Setelah dewasa, Chiellini malah bersyukur didikan dari ibunya tersebut. Bagi Chiellini, pendidikan sebenarnya bukan sebuah beban tetapi cara yang tepat untuk dirinya agar berpikir lebih tajam dalam membuat keputusan, di dalam dan diluar lapangan hijau.
"Jika kamu tidak dapat berpikir tepat di dalam lapangan kamu tidak akan mencapai level tertinggi di sepak bola. Pendidikan menolong saya di kehidupan dan di sepak bola" kata Chiellini.
Belajar sambil melakukan aktivitas pesepakbola bukanlah hal yang mudah tetapi Chielliini mengatakan bahwa jika bisa mengatur waktu dengan mudah maka hal itu bukanlah hal yang tidak mungkin dilakukan.
Chiellini juga menambahkan bahwa jaman sekarang tidaklah sulit untuk seorang pesepakbola meraih gelar sarjana atau master karena ada berbagai universitas yang menawarkan program studi online atau program khusus untuk atlet, asal ada kemauan dari sang atlet sendiri.
"Sebagai pemain sepak bola, di usia 20 tahun Anda merasa tidak bisa dihancurkan dan bisa melakukan apa pun dalam sepakbola. Tapi pada 35 karir Anda lebih atau kurang selesai. Anda kemudian memiliki sisa hidup Anda di depan Anda, dan hanya bisa bermain sepakbola saja tidak cukup" - ujar Chiellini.
Pada kenyataannya apa yang dikatakan oleh Chiellini melalui program "Mind The Gap" ada benarnya.
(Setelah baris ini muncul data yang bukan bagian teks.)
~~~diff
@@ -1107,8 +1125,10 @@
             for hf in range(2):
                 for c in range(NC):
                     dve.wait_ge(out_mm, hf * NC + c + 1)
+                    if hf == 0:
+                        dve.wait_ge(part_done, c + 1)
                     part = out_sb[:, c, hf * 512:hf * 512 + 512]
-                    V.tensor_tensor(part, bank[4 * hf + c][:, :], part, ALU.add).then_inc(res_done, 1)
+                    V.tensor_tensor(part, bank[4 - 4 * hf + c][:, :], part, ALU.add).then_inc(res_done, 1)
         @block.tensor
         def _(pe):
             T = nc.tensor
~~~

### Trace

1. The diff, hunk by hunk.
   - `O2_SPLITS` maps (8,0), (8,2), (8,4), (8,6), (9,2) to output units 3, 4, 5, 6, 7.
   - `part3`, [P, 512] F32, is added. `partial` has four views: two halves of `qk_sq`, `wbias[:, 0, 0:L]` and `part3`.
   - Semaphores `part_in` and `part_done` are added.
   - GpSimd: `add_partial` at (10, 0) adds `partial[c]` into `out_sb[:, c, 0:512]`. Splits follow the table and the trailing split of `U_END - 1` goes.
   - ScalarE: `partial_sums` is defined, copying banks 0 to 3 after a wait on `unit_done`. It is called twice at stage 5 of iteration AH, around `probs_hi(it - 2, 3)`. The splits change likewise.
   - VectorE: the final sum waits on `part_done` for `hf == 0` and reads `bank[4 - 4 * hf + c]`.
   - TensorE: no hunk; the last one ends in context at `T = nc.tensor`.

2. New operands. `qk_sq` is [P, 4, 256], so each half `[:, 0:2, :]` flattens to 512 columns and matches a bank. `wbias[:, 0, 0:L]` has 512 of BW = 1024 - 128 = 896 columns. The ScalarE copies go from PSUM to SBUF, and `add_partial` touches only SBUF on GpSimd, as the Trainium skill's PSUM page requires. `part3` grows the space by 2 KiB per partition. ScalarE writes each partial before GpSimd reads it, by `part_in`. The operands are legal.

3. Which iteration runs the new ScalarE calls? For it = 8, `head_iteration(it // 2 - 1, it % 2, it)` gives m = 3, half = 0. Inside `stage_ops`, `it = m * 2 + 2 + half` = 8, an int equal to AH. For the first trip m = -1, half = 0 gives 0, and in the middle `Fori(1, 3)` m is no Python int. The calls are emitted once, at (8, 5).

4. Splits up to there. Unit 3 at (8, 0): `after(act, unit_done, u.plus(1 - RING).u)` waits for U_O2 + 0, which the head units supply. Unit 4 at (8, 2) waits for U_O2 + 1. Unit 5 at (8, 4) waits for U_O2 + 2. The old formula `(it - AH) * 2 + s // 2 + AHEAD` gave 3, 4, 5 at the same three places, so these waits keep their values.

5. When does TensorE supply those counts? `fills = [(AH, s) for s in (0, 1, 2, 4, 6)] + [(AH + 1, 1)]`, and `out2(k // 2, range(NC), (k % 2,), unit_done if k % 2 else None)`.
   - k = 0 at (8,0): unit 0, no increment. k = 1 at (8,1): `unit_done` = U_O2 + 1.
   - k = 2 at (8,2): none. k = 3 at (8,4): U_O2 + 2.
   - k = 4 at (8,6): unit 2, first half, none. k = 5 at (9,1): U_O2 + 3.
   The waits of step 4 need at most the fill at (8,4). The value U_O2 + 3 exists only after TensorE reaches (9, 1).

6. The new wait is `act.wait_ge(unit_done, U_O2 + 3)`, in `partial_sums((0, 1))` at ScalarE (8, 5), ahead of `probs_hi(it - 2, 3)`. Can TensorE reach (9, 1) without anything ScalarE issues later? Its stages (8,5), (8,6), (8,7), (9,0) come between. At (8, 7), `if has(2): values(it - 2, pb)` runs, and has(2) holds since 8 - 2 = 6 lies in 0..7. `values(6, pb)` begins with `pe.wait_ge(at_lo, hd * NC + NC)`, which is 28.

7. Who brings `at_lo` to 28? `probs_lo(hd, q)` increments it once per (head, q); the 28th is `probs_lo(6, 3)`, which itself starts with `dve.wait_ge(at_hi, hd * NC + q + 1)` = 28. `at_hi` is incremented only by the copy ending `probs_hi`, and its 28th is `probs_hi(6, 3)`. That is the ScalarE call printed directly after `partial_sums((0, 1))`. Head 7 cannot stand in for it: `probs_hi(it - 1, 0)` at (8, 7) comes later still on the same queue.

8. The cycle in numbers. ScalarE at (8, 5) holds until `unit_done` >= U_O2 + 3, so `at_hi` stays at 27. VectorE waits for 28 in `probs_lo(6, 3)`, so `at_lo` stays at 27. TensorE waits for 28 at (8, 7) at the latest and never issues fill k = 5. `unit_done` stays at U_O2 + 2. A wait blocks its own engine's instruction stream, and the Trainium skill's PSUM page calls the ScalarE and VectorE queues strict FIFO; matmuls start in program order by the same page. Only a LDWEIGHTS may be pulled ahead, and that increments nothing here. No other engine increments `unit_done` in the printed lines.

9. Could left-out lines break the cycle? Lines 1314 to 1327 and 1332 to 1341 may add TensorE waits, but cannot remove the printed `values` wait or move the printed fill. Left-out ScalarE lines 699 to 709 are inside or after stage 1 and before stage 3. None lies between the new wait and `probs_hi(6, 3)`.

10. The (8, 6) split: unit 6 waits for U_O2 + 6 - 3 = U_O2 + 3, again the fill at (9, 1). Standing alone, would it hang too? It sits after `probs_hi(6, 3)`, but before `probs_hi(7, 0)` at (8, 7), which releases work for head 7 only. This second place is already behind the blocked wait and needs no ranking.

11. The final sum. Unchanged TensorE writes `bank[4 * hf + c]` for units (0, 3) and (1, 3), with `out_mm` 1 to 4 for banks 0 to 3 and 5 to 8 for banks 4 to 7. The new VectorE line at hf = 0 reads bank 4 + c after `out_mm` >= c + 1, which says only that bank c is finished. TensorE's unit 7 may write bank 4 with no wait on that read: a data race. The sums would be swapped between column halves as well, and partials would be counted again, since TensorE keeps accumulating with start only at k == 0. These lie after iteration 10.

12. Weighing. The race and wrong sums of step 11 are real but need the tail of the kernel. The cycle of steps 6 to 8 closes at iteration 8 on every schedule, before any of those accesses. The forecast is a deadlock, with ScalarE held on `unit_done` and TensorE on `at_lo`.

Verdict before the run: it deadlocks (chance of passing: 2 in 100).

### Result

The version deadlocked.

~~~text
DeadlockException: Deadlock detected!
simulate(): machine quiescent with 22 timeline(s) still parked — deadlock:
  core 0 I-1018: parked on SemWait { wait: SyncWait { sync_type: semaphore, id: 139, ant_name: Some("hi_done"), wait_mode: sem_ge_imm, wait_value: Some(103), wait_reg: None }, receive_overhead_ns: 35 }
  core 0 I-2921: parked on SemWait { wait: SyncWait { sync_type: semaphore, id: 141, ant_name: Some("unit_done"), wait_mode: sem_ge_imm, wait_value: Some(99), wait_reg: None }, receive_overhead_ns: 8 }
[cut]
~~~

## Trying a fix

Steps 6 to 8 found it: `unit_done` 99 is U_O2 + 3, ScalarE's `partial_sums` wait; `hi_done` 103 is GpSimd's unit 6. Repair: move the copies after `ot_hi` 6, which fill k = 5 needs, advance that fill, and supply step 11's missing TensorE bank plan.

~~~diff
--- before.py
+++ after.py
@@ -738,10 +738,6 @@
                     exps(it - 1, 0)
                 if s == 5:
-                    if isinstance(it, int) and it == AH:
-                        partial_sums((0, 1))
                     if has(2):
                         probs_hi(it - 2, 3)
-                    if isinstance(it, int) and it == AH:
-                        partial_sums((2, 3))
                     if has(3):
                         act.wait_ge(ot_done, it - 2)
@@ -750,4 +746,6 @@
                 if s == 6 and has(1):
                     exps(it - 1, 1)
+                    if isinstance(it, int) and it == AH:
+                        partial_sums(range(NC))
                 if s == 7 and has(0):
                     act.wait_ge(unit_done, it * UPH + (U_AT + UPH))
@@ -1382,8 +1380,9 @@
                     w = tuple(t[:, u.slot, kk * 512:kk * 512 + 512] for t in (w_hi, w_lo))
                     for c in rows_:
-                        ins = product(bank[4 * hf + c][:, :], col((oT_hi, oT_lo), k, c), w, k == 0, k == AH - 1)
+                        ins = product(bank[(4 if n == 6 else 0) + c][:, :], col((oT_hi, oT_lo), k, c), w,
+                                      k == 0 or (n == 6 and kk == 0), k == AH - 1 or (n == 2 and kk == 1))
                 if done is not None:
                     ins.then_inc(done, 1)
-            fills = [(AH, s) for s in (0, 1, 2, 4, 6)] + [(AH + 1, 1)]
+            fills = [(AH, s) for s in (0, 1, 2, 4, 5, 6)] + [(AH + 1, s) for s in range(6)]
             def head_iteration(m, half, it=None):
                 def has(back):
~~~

Bayak pesepakbola yang setelah pensiun bingung mengatur kehidupannya karena tidak memiliki dukungan pendidikan yang cukup.
Meski banyak yang bisa menjadi pelatih tetapi kesempatan untuk hal tersebut tidaklah banyak tersedia, tetapi posisi-posisi lain seperti posisi manajemen mengharuskan pemain sepak bola harus memiliki kompetensi lain agar dapat melaksanakan tugas dengan baik. Perlu ada kesiapan yang sungguh agar pesepakbola dapat menjalani karir keduanya yaitu setelah pensiun sebagai pesepakbola.
Selain itu ada pelopor gerakan Common Goal dan gelandang Manchester United, Juan Mata yang merupakan seorang sarjana jurusan jurnalisme Universitas Madrid dan Marketing and Sports Science di Universitas Manchester. Tulisan tentang program Common Goal yang menarik dapat dibaca di sini.
Lalu kiper Liverppol, Simon Mignolet yang meraih gelar ilmu politik di Catholic University of Lueven serta menguasai 4 bahasa yaitu Inggris, Prancis, Belanda dan Jerman.
Alasan Keseriusan FIFPro untuk Program ini
Berbagai data statistik memang mengharuskan FIFPro agar semakin serius menggarap kampanye ini. Kenyataan bahwa hanya 13 persen pemain sepakbola aktif di Eropa yang memiliki kualifikasi pendidikan tinggi. Menjadi salah satu alasan.